Может быть, тут Сёмкин и кое-что прибавлял, стараясь выказать себя эдаким страдальцем за правду-матку, потому что попросить из рыбнадзора могли и за печальный грех, – уже тогда, состоя на сердитой службе, начал он потихоньку заглядывать в рюмку; а потом и случай рукоприкладства оказался не первым.
Своему бывшему товарищу, отведавшему, чем пахнет мокрое весло, Сёмкин потом выговаривал: мол, не за сети угостил тебя, Халуна, а чтоб начальству не прислуживал, как лиса, чтоб не лизал ихние пятки и не прятался за жирными спинами. Хитрый Митрий, слушавший разговор Сёмкина с Петром, усмехался: мол, глаза-то надо было пошире разуть да смотреть, кого ловишь-то. Что ты им можешь сделать?! Да им эту рыбеху на тарелочке поднесут да еще и с поклоном подадут: кушайте на здоровье, дорогой Исай Самуилович, кушайте, не подавитесь. Они даже и просить не будут, люди сами принесут. Да не окуня паршивого, бери выше, – омулька им подкинут, кету, горбушу, икру в банках. Что им наш окунь вонький?! Они же выгребли прохладиться, выпить на бережку, рыбку поесть с рожней. Куда ты полез?! Одно слово, контуженый.

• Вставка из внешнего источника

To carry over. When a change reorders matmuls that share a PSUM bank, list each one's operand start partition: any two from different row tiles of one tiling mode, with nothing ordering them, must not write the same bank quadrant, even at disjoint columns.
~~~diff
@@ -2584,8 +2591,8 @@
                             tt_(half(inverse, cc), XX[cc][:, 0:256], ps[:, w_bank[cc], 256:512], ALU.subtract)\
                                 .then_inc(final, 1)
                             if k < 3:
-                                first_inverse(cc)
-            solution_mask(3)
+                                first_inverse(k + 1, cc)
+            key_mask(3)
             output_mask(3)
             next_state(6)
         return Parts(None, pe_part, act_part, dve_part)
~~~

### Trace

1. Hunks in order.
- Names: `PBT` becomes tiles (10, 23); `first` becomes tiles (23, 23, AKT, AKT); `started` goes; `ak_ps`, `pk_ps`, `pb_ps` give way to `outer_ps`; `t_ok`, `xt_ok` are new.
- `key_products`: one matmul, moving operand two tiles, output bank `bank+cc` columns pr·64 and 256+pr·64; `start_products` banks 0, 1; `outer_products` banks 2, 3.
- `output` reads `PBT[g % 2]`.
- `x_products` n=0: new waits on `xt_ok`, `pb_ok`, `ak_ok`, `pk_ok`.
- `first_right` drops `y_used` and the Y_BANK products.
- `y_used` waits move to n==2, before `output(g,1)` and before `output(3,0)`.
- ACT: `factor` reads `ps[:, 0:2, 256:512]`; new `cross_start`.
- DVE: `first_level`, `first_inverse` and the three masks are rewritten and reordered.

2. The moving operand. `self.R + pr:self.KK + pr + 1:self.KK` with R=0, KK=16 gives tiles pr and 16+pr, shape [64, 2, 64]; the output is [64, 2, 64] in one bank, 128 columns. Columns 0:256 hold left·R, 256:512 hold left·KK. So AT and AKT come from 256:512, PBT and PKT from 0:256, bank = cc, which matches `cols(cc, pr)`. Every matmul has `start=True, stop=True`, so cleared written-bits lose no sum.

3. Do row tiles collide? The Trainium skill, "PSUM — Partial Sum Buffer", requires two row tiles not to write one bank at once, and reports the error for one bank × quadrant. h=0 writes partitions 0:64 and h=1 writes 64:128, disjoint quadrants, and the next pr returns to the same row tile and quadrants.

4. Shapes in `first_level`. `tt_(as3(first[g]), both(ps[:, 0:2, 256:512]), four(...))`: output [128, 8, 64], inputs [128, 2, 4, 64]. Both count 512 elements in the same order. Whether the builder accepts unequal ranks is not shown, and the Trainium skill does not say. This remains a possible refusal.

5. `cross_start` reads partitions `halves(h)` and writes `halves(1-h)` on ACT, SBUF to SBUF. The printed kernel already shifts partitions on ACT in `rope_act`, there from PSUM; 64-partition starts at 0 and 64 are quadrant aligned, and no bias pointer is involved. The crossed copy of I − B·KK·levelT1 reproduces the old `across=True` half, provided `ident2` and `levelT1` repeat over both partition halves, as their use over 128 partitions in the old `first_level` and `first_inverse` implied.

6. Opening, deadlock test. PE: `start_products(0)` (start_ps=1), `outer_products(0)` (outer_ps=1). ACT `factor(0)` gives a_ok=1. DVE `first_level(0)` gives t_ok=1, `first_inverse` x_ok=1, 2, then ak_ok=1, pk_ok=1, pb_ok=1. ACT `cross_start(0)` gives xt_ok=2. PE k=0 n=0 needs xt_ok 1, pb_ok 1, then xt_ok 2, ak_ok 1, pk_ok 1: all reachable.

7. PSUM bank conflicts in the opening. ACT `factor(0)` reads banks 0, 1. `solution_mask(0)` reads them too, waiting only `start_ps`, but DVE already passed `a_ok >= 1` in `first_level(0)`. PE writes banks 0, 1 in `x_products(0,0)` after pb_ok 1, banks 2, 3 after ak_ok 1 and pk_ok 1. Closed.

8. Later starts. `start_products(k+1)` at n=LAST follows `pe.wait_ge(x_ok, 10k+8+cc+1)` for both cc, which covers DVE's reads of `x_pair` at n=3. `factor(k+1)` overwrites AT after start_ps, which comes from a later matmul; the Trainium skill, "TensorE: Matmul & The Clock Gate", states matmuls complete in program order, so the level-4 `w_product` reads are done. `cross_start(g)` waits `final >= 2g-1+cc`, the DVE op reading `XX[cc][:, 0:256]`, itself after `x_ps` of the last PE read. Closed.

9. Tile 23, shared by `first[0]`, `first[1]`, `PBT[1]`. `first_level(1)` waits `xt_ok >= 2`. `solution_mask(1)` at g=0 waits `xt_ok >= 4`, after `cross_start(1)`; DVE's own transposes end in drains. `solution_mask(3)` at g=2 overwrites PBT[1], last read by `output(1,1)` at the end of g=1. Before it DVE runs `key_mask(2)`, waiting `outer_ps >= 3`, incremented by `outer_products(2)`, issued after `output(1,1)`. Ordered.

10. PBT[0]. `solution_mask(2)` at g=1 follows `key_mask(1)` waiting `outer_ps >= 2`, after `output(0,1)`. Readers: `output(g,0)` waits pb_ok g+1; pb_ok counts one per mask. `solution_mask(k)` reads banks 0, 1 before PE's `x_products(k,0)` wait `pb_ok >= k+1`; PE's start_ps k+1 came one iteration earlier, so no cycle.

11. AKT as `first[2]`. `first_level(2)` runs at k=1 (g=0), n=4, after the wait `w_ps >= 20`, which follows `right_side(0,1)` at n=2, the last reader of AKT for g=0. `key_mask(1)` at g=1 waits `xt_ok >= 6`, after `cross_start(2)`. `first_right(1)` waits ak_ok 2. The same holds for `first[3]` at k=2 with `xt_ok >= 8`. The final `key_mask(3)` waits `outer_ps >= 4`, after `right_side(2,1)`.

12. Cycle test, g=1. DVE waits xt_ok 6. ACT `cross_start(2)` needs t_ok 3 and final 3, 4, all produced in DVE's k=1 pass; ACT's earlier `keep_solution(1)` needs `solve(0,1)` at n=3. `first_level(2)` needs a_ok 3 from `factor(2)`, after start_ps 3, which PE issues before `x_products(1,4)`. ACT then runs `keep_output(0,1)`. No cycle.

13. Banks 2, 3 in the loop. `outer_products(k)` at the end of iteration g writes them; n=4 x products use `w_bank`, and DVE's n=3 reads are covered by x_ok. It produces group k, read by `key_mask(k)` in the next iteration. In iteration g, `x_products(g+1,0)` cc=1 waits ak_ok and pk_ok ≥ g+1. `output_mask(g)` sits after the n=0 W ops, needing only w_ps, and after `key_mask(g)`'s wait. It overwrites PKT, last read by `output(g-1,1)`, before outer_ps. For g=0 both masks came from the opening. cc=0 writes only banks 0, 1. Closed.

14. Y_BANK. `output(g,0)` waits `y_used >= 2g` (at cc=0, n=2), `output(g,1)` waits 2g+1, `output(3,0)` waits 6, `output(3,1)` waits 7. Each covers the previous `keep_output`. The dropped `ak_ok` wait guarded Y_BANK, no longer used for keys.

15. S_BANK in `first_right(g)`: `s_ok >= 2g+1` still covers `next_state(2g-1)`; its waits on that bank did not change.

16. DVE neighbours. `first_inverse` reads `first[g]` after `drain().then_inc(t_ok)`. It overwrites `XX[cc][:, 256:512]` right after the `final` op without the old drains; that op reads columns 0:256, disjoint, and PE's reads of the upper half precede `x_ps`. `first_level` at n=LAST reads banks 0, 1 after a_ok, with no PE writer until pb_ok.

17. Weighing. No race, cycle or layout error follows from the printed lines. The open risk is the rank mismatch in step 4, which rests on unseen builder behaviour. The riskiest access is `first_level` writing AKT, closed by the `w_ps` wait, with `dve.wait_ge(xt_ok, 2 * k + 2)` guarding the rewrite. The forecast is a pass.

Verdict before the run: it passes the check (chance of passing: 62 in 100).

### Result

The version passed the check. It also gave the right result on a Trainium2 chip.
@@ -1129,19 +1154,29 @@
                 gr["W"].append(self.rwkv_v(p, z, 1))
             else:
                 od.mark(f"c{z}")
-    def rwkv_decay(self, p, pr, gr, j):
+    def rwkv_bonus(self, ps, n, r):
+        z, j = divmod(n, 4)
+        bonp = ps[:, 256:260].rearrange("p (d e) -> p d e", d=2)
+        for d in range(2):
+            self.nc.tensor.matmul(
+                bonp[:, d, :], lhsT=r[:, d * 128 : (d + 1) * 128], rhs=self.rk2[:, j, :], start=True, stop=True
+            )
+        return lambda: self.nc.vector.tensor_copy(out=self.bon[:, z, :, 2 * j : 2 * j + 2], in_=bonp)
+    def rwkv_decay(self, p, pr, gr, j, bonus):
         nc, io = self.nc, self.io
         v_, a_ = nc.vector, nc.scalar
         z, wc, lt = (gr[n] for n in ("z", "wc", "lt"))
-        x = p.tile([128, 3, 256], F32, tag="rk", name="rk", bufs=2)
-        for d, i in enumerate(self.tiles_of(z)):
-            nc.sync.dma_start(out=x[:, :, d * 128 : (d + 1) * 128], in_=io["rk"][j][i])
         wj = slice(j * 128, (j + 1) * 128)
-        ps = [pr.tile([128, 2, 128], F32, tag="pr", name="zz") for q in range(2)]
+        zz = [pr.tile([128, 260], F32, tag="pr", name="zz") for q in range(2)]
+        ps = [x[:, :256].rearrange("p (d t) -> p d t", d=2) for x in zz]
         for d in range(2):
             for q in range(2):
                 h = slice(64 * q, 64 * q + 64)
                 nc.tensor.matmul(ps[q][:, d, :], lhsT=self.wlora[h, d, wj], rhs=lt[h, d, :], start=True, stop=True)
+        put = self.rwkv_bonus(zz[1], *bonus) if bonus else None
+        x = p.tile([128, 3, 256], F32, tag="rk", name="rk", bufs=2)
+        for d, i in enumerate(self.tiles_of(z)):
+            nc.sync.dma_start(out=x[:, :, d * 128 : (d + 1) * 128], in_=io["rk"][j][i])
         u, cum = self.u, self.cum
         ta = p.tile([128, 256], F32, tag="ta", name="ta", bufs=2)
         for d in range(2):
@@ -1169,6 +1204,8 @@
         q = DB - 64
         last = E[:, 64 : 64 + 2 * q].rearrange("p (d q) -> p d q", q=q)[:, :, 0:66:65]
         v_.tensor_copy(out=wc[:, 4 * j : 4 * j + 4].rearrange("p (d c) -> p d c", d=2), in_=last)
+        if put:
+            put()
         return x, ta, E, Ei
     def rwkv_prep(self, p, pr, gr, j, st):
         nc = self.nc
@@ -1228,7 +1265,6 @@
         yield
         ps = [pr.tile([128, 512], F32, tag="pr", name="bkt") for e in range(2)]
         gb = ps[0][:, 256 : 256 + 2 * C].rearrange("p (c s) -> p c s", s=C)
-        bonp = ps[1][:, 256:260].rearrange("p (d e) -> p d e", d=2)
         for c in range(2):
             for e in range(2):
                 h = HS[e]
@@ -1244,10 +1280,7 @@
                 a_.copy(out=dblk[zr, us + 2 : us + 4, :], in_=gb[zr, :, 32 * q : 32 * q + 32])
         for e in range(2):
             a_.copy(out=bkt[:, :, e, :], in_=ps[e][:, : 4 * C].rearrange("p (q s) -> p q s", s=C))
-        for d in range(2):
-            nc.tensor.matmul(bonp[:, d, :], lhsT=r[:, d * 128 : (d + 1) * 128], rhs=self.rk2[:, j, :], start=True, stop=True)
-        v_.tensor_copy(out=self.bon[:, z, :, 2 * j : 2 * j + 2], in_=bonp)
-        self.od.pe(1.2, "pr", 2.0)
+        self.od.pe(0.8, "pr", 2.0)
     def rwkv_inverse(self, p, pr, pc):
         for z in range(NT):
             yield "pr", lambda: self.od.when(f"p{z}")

И круто, как раньше гонял рыбаков, загулял бывший рыбинспектор, загулял во всю ивановскую, – вернее, во всю широкую сосновоозёрскую, что и не унять, не осадить, потому что, казалось, останови, разогнавшееся сердце не вытерпит, лопнет от напряжения. В перерывах от запоя Сёмкин клал и ладил печки – так и запомнился всем: высокий, костистый, с лихо закрученными, дожелта прокуренными усами, запорошенный известкой и с мастерком в руках. Добрый он был печник или так себе, бог весть, но чуть ли один на весь околоток, и тут, как ни крути ни верти, а всё к нему же и приткнешься. Перво-наперво надо было застать его до открытия винополки, где он отирался ни свет ни заря, поджидая рюмку, и уж лучше опохмелить, а на вечер посулить уже законную бутылку – сверх бутылки он и брал-то некорыстно. Когда же в загуле неожиданно случались большие перекуры, ходил он по деревне как в воду опущенный, нелюдимый, слова путного из него не выдавишь, злой на весь белый свет, потому что, наверно, на себя самого был во сто крат злее, но работал о такую пору, как вол, – клал и ладил печки не только в Сосново-Озёрске, но и в ближайших деревеньках, в рыбацких поселках, на бурятских гуртах. Райкомхоз, где он и числился печником, не мог нарадоваться на дюжего, безотказного работника, а жена, измотанная вечной домашней гулянкой, нуждой, теперь же принимая из трезвых мужниных рук завидные деньги, от счастья не знала, в какой угол посадить, чем отпотчевать, чем угодить, хотя нет-нет да и с тоской поглядывала в окошко, словно откуда-то из середины деревни поджидая привычную беду. И беда, хмельная, косматая, бранливая, не заставив себя долго ждать, вскоре являлась: приработав деньжонок, поправив хозяйство, накосив сенца корове, козам, одыбав немного, Сёмкин опять начинал томиться размеренной жизнью, и опять заводил горькую песню, и опять для невеселого назидания степноозерским мужичкам, при случае тоже не дуракам выпить, под вечер засыпал на своем привычном месте у винополки.